In Aikido, Ishibashi Sensei said, “You have to open up.” When I open up, I can learn, learn about myself. Self-knowledge might be the most useful knowledge. At least in my experience.
Sensei said, “The purpose of Aikido is to release your fear.” Everything quiet inside me. When the 250-pound man punches to my face, I’m afraid. Still, I wait it out. I enter the attack, enter what I fear, and die with honor.
Sensei said, “The safest place to be is under the attack, in the danger.” I stand straight and tall in profile. Well, I stand as tall as I can. I don’t give the attacker an open target. I change the kensen (line of attack) and draw the attacker to my center. I invite the attack. Don’t oppose it. If I defend, I can be defeated. I apply the Aikido technique to myself, not to the attacker. I apply nikkyo (wristlock) to myself and match the attack with yoko-iriminage (strike to the side of head) to the attacker. O-Sensei Morihei Ueshiba said, “True victory is victory over oneself.” I’m always my GOAT (Greatest of All Time) opponent. It’s only me against me.
In the center of the attack, in the danger, I choose to let the attacker pass or end the attack. The attacker chooses to take the fall or stand down. We both choose. I could win or lose. The attacker could win or lose. That’s bushido, the Way of the Samurai.
I enter the attack, enter what I fear, and let go my fear inside that I’m not good enough. My fear that I would never good enough for Dad when I was 8 years old. Although my fear inside never completely disappears, every time I enter what I fear, I let go more of my fear inside. Under the attack, in the danger, I let go my fear inside that I suck, that I don’t deserve love. I reinvent myself from nothing, from mushin, the empty mind. I let go my fear inside that I’m not good enough over, and over, and over, and over again. I reinvent me. Just train.
Someone used me until she could find a man she loved and have a meaningful relationship. What we all want in life. What we all deserve. Although she was kind, she had no respect for me. I was not meaningful. Still, she was asking for my help. I did my best to help her. I got over myself. This wasn’t about me at all. Her happiness was in the balance, was at risk. I tried to be samurai, tried to be of service.

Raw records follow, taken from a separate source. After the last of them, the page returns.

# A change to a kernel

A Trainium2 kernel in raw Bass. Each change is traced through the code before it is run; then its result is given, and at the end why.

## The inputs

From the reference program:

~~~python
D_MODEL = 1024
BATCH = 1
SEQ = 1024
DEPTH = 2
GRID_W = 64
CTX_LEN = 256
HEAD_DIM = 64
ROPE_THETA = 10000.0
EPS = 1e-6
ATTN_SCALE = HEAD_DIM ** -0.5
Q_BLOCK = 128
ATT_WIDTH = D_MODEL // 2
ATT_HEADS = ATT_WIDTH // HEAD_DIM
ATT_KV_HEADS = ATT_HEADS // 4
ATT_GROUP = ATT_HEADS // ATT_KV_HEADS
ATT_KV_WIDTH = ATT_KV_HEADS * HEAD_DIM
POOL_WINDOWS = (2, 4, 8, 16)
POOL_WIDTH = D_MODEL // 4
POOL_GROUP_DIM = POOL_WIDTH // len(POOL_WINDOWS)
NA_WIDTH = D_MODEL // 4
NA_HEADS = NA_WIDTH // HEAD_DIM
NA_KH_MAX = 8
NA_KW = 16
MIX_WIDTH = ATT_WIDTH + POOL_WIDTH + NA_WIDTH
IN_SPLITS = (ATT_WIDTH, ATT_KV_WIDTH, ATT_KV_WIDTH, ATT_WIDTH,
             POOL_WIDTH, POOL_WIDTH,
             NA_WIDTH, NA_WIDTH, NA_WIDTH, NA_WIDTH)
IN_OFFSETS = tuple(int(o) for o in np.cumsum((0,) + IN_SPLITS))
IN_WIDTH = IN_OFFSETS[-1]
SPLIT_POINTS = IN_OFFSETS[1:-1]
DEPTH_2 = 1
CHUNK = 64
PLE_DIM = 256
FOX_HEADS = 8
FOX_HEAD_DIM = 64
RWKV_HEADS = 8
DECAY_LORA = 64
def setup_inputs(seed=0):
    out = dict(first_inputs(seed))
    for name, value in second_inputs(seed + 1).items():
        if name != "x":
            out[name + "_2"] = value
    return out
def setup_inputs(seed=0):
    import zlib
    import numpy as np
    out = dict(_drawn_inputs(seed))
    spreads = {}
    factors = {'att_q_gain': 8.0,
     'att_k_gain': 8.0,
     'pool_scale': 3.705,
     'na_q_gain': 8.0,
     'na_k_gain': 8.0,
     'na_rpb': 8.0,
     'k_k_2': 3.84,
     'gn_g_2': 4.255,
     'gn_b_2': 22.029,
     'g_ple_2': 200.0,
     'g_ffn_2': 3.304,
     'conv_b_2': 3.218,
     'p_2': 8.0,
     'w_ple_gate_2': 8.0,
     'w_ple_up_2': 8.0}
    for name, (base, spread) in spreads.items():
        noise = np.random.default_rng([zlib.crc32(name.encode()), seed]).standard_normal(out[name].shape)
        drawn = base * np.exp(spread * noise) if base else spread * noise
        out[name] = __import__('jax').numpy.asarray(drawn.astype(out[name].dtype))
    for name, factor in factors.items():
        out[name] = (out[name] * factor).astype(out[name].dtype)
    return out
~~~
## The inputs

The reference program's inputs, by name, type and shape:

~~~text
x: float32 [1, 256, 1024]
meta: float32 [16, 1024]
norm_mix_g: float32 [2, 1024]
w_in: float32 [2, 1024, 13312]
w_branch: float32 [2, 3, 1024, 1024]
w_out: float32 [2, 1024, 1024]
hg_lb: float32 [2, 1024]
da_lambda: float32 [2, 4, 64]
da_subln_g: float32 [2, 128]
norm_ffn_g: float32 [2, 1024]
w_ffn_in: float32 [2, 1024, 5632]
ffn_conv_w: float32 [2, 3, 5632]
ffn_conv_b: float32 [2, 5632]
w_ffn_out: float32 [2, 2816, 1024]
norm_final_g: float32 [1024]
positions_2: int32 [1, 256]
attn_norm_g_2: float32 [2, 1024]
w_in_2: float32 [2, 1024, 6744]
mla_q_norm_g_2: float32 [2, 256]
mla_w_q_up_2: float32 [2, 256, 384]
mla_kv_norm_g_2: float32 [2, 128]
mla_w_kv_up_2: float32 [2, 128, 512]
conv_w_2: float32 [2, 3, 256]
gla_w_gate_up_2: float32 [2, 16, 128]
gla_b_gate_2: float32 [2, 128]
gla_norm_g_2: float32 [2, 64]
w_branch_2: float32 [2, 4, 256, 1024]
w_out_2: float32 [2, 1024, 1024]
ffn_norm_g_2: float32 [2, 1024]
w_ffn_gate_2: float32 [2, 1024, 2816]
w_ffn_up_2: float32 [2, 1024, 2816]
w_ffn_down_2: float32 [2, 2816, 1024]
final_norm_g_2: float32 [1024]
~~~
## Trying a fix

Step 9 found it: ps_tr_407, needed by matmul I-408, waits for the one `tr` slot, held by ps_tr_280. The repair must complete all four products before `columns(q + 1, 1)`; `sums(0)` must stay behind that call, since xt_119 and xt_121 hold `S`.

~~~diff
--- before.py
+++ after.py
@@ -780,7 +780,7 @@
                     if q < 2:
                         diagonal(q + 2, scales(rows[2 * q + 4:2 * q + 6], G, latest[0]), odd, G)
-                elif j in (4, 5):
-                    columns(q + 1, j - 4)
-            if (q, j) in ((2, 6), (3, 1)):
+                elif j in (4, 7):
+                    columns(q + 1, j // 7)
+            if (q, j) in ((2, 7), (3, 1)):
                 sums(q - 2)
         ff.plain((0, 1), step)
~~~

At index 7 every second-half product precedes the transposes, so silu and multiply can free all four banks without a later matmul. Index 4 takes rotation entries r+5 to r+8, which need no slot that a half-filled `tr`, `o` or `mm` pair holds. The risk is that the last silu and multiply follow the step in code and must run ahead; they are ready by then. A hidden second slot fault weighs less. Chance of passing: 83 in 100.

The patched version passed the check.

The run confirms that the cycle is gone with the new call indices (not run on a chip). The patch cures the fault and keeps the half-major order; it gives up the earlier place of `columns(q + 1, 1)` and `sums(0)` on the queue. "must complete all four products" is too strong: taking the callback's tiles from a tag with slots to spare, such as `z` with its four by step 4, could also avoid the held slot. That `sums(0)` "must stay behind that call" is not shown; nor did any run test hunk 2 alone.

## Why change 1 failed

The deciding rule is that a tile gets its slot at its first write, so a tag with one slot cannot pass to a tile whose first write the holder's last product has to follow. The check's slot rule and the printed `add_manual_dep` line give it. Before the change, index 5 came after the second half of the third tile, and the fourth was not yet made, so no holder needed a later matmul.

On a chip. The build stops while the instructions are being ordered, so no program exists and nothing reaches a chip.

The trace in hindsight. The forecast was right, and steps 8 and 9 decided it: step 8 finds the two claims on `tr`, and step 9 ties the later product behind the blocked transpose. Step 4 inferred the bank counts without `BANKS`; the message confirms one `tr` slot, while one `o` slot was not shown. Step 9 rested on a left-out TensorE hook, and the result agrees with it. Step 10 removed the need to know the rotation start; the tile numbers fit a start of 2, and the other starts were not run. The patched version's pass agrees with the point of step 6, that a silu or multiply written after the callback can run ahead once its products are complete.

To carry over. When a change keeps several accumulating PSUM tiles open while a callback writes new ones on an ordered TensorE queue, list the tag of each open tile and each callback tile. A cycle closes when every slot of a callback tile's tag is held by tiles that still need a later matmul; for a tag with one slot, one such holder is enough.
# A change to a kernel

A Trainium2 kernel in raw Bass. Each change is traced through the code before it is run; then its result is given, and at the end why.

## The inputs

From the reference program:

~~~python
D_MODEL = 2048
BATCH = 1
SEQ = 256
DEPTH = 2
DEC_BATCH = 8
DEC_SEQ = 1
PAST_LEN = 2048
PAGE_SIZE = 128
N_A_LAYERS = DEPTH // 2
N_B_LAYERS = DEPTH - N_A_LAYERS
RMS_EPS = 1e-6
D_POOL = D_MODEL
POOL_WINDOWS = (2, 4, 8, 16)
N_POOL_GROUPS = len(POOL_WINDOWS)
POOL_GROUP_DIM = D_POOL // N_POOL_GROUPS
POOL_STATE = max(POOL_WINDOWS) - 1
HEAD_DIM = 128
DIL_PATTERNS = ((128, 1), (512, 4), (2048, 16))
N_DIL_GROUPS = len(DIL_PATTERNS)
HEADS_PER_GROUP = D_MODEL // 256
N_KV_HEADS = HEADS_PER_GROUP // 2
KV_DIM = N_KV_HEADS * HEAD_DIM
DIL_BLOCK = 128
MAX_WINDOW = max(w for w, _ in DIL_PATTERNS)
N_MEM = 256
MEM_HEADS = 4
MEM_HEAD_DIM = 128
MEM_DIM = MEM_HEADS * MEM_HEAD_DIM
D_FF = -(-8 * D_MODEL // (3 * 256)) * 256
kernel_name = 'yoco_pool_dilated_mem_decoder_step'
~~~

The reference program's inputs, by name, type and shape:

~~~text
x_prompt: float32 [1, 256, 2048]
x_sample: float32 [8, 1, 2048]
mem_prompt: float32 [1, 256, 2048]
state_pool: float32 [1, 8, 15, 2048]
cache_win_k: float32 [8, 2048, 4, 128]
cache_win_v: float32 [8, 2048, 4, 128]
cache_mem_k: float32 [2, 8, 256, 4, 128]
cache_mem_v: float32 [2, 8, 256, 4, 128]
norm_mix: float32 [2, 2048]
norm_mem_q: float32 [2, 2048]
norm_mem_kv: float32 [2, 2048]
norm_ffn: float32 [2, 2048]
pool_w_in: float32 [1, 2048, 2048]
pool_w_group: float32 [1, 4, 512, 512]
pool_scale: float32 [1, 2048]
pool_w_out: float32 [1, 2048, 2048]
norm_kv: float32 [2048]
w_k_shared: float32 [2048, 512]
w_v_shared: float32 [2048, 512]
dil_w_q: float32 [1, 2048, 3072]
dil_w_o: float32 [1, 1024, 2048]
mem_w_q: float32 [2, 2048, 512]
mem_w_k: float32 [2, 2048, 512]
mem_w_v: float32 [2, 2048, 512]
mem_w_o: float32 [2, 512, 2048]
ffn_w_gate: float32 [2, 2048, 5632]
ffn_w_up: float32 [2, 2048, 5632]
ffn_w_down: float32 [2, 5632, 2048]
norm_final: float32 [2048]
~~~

My fear was truth. I let go my fear inside that I’m not good enough. People always do what they want. That’s the human design. I have nothing to do with what goes on inside someone else. I have a lot to so with what goes on inside me. There is always someone who is better than I am. That’s just life. I love myself for who I am and forgive myself for who I’m not. I work on myself, not on others. That’s all I can do. That’s all that we can do.
On the path to end suffering, I let go my fear inside that I’m not good enough over, and over, and over again. Everything quiet inside me. I’m free to be me. I reinvent me. Just train.